Two-hander play The Amaryllis plants the seed for theatre to grow again
Director Mindy Parfitt, who launched The Search Party company on the eve of lockdown, now readies a world premiere
The Firehall Arts Centre and The Search Party present The Amaryllis from November 12 to 22. COVID protocols here
IT REALLY SAYS SOMETHING about theatre in our pandemic times that anything that steps outside a solo show seems like a large-scale undertaking these days.
“Somebody was like, ‘Woah! Big production!’” Mindy Parfitt, who’s directing the two-hander The Amaryllis at the Firehall Arts Centre, says with a laugh.
”I’ve appreciated everybody's dedication to the protocols for people to feel safe, and then for people to just do their work--not constantly talk about the pandemic,” she adds of the production process. “I was worried about ‘How much is that going to be in the space?’ But for everybody it's been nice to just move away from that to practise our art.”
With so many of her colleagues out of work, Parfitt is a bit surprised to find herself directing a world premiere of a play by Michelle Riml under the banner of her new theatre company, The Search Party. And she says the themes of The Amaryllis, about two codependent siblings working their way out of a somewhat isolated existence, could not be more relevant.
At the end of 2019, Parfitt launched the troupe with a production of The Father, just a few months before the pandemic hit.
The lockdown that soon followed saw the cancellation of several big projects, among them Parfitt directing a larger-cast show at the Arts Club called The Cull, written by playwrights Riml and Michael St. John Smith.
At the time, Parfitt probably wouldn’t have predicted she’d be joining a socially distanced cast and crew, with another premiere by Riml, just six months later.
“It was difficult for me to find a way to practise my art.
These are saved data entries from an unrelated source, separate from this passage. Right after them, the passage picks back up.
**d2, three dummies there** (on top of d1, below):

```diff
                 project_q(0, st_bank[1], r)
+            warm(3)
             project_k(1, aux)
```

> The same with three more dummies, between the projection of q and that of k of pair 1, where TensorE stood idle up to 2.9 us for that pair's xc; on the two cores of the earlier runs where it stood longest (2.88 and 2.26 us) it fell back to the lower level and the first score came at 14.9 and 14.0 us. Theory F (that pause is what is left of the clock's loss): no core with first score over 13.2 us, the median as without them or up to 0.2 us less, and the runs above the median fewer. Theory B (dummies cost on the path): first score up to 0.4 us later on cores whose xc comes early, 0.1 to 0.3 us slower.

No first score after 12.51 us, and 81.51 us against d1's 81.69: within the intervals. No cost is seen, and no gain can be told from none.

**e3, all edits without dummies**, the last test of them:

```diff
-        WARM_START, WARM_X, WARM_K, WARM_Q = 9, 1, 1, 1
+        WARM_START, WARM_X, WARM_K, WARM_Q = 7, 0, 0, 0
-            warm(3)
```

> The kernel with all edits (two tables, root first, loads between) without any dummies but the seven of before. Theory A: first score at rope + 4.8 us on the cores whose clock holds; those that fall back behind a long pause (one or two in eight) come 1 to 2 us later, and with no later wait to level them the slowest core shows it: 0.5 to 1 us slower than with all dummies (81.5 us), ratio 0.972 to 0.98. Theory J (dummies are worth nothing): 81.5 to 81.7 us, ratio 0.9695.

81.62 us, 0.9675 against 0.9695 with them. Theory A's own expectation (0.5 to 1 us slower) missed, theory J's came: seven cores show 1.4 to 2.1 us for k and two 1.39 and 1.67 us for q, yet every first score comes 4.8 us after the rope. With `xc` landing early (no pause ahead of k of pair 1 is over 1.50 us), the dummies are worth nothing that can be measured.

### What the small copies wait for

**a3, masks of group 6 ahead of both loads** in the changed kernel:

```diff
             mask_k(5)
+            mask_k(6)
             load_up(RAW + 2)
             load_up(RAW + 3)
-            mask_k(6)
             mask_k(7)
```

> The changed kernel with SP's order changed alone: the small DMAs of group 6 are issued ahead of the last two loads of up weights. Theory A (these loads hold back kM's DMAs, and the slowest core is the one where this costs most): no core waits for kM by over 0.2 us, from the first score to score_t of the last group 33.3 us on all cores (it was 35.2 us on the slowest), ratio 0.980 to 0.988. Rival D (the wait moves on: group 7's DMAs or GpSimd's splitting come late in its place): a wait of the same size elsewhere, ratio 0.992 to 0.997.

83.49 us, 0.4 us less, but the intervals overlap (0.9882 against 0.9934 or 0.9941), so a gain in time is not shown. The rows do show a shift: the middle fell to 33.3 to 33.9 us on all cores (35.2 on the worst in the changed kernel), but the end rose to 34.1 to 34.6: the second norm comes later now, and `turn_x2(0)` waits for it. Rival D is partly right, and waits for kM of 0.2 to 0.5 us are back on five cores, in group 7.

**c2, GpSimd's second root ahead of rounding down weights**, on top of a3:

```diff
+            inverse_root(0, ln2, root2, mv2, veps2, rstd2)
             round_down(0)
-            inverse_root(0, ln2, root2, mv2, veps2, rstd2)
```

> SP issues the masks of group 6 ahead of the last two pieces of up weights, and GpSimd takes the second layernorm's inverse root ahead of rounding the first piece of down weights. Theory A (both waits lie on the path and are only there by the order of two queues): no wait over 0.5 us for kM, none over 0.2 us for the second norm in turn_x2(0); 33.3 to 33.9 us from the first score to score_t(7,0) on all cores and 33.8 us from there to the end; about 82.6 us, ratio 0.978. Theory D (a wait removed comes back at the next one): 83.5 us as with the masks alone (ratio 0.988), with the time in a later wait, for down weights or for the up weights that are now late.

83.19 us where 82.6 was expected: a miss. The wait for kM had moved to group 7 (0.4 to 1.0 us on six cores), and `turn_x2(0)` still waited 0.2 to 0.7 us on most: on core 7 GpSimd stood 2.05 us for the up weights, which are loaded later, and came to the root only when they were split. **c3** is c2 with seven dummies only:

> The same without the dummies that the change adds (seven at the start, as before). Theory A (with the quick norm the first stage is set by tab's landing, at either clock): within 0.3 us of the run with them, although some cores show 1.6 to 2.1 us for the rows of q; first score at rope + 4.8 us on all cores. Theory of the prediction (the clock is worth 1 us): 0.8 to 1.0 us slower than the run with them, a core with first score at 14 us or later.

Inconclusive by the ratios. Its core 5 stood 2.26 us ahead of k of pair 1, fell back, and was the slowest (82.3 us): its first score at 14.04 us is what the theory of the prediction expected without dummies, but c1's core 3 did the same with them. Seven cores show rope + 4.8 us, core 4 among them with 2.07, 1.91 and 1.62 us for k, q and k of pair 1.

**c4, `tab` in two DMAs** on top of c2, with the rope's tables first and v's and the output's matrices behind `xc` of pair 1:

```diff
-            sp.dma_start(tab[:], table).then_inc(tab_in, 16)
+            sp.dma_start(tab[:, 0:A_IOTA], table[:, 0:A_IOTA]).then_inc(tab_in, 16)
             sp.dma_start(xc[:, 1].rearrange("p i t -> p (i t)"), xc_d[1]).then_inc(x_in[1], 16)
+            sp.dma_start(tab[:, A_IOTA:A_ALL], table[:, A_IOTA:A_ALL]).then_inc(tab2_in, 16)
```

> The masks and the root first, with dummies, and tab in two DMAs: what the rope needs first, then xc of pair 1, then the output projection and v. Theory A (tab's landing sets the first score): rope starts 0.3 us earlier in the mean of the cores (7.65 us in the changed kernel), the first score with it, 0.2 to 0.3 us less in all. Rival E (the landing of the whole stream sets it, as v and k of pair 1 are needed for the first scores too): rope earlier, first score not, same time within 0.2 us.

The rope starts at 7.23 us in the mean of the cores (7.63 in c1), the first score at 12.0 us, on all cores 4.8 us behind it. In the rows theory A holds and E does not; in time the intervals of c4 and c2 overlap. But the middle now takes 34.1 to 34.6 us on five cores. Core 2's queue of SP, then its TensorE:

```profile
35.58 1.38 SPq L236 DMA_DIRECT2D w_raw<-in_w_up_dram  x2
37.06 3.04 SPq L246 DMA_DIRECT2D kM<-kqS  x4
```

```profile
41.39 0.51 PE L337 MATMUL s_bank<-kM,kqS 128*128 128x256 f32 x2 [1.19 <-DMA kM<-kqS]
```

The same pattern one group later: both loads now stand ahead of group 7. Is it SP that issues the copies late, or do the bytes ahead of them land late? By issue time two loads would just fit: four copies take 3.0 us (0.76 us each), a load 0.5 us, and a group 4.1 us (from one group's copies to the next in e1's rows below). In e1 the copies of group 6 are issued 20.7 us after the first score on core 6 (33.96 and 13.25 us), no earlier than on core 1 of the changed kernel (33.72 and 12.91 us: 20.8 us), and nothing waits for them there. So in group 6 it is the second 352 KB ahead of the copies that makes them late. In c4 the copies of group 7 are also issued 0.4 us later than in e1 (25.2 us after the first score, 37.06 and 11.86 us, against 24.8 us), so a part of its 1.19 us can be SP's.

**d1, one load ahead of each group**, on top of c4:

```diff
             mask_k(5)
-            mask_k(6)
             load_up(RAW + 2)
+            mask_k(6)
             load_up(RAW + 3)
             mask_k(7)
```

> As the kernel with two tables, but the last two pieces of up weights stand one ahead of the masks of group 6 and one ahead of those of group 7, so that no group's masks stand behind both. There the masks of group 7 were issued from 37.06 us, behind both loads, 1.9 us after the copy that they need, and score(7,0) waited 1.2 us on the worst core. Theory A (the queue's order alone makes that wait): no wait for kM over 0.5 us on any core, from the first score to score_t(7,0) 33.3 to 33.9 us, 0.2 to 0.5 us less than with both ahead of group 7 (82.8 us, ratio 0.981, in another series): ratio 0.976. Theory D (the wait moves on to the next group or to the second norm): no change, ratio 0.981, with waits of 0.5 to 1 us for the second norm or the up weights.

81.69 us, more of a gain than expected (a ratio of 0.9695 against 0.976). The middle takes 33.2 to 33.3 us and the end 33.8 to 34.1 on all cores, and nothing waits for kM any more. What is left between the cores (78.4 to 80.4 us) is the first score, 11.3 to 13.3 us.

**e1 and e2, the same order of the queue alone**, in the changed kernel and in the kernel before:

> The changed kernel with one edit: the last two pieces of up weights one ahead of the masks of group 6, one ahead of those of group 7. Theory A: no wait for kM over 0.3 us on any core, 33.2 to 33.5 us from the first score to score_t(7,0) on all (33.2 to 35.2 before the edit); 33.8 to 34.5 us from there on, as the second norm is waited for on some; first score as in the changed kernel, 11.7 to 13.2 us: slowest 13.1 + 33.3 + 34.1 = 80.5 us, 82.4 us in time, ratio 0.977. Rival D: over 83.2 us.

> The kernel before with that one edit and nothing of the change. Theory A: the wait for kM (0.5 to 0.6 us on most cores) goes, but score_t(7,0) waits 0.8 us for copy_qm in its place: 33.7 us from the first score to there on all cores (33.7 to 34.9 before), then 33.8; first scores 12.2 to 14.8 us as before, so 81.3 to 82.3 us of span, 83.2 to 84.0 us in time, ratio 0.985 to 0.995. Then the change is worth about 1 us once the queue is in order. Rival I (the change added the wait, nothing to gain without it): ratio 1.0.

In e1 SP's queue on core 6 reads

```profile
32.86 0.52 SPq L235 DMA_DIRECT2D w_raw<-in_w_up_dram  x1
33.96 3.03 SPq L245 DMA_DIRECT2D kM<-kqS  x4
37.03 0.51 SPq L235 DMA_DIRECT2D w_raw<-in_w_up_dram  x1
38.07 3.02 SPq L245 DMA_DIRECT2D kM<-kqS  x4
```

Some people transitioned to online easier than I did,” says Parfitt, who cofounded Ottawa’s Horseshoes & Hand Grenades Theatre before returning to Vancouver, completing her MFA in directing at UBC, and helming productions everywhere from Bard on the Beach to the Arts Club. “I have kids and I was trying to build some semblance of normalcy for them. I had just started this company and had these big dreams, and then it was like, ‘Okay, that’s not happening.’”
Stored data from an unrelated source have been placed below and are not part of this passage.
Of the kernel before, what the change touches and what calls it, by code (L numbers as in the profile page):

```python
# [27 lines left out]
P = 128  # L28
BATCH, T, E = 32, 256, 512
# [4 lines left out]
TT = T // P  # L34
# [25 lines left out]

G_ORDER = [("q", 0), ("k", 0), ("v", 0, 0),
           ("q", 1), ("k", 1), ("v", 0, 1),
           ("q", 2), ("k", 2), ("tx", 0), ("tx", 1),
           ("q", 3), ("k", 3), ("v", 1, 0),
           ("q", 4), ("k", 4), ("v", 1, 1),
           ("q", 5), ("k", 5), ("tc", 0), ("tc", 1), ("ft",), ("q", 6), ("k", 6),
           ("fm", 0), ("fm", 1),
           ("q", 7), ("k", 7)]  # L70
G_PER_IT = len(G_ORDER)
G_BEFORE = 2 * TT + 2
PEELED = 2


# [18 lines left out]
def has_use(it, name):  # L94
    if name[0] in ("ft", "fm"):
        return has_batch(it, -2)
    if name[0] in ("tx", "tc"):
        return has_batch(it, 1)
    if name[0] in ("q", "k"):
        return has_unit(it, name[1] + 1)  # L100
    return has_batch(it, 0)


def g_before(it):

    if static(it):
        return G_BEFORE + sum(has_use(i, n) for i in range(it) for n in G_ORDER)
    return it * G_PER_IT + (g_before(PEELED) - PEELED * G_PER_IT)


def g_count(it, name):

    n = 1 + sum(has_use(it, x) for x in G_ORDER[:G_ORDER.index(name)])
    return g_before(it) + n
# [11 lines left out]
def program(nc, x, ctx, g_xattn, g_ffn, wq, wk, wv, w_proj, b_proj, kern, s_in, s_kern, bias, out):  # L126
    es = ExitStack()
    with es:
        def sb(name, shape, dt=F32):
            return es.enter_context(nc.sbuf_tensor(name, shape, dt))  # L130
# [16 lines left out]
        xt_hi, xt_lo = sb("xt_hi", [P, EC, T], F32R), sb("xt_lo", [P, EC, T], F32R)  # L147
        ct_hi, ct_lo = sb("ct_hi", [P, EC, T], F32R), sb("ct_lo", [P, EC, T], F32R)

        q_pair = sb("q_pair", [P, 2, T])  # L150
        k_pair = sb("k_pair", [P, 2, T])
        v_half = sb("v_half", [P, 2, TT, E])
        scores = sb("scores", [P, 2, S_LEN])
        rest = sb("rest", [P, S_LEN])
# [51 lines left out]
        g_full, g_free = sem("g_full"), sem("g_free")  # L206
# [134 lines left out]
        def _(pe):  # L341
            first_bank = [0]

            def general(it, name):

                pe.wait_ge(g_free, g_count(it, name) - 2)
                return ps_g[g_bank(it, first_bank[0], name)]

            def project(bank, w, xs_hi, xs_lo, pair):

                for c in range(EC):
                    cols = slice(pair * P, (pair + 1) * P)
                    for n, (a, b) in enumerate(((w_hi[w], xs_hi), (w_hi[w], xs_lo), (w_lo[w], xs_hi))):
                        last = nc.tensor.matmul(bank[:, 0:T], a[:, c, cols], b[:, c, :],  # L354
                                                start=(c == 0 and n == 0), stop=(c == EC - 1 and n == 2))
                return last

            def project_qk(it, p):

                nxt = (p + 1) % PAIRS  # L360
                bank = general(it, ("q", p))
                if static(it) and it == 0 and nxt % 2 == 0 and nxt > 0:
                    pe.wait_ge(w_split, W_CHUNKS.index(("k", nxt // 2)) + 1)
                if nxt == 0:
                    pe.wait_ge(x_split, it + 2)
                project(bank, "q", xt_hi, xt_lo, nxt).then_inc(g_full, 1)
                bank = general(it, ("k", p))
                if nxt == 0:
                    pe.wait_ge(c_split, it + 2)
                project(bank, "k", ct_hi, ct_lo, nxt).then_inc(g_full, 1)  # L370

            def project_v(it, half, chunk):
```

But then came the call from the Firehall’s artistic producer Donna Spencer, who had methodically reopened the venue with new COVID safety protocols. She invited Parfitt and Riml to stage The Amaryllis, and rehearsals for the eclectic, bittersweet comedy started at the venue under new regulations, with actors Shawn Macdonald and Amy Rutherford. His Jeremy works as the troubled agent to her Lucy, a popular voice actor; together they inhabit their own, quirk-filled world--including a sizable obsession with Jesus Christ Superstar.
Parfitt says she’s surprised at how normal the rehearsals feel, given what’s happening outside the theatre’s walls.
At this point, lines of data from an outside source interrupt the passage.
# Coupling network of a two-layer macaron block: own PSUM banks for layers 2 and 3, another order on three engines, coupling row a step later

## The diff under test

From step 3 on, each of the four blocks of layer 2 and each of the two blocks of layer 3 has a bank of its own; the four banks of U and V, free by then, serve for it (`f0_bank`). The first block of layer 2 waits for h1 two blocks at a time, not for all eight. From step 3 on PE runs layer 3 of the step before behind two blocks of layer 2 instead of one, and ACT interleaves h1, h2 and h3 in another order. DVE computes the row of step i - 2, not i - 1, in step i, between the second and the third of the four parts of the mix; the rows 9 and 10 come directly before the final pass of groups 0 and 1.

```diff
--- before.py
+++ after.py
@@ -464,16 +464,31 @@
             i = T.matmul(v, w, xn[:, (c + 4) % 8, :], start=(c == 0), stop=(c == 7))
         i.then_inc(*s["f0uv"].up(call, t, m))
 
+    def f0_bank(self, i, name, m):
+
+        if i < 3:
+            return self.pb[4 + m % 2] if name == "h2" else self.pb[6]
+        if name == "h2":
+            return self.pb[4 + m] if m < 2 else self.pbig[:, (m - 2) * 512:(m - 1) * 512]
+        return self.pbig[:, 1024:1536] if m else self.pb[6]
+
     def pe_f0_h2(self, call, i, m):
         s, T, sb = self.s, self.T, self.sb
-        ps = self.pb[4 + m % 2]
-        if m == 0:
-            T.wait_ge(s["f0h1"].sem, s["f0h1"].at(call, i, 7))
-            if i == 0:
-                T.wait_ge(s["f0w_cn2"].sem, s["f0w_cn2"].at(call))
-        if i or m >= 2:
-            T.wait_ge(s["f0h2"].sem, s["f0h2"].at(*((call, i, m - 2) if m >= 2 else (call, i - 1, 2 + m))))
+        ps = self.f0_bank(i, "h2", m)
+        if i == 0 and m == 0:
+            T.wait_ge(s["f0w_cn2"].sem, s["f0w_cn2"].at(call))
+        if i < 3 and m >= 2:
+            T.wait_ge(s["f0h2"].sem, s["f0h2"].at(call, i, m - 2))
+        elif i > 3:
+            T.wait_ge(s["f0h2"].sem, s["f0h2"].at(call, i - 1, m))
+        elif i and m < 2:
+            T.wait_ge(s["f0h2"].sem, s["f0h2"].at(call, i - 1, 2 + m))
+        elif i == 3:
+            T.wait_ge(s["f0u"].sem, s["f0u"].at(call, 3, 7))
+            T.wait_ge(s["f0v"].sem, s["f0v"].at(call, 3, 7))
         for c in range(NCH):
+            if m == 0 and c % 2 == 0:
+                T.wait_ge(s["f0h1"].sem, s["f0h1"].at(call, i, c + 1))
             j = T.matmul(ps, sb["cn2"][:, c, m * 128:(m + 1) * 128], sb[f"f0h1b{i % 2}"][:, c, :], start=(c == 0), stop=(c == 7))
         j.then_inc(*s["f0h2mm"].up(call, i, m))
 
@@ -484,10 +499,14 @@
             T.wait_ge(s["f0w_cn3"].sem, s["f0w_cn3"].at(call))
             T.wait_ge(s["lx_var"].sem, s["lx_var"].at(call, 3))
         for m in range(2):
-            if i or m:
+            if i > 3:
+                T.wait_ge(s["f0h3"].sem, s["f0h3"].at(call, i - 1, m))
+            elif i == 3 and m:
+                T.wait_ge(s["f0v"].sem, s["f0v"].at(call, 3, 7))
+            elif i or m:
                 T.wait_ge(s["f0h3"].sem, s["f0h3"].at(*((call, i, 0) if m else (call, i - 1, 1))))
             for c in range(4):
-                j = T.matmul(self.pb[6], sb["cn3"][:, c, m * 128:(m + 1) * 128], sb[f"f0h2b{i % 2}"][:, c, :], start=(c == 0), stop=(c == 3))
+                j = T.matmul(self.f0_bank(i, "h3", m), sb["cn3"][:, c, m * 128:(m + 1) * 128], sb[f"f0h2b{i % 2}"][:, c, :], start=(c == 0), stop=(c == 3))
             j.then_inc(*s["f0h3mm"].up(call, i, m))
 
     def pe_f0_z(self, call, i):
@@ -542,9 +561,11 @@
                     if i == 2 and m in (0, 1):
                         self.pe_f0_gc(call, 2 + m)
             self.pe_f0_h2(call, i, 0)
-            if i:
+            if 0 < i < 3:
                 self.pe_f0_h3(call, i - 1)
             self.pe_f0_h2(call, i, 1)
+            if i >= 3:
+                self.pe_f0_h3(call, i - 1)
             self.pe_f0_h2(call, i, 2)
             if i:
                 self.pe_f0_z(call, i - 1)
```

“We have clear protocols in place and that allows people to feel safe and comfortable in the room--which is important,” she says. “It does feel a little different: as a director I often get up and get in the space or touch someone on the shoulder, and there's a sort of physical comfort and comforting that goes on that is inaccessible to me right now…..And I do have to be careful about not touching a lot of props.”
She adds there were bigger conversations for Macdonald and Rutherford, who do have to interact onstage, and so had to enter each other’s bubbles.
“It had to do with how people are going to live their lives outside the room--that’s what allowed that to happen,” Parfitt summarizes.
The Search Party devotes itself to high quality scripts with fully realized production design, something Parfitt aims to achieve with the more fantastical elements that come with the show’s titular metaphor. The amaryllis is a notoriously hard-to-grow flower that arrives, in this play, to the siblings as a mystery gift. So even though the show takes place in the apartment where the siblings live together, set designer Ana Cappellutto, sound designer Ruby Singh, and lighting designer Itai Erdal work to conjure the touches of magic in the script.
The end result is a piece that might help people imagine how they’ll leave isolation and reintegrate in the world as the pandemic lifts, Parfitt suggests.
“One of the things that comes out of the piece is it's about making a change and how a small act can take so much bravery,” she says. “It’s about the possibility of change and renewal, and in a way that speaks so strangely to this time. How do we make change and move on?
“For a fairly good chunk of time we've been separating ourselves from one another. That's what these two people have done: isolated themselves from the rest of world. Right now we are having to transition out of our homes and there’s a lot of anxiety around that, and it takes courage to go out and do that again.”
In a way, that courage also reflects Parfitt and her casts’s journey, getting out of the house and briefly venturing into the world of live theatre again.
“You did have to leap in being fuelled by believing in the importance of theatre,” Parfitt says. “It’s so magical to sit in a space with people and share an experience with people--even if you’re 12 feet away from them.”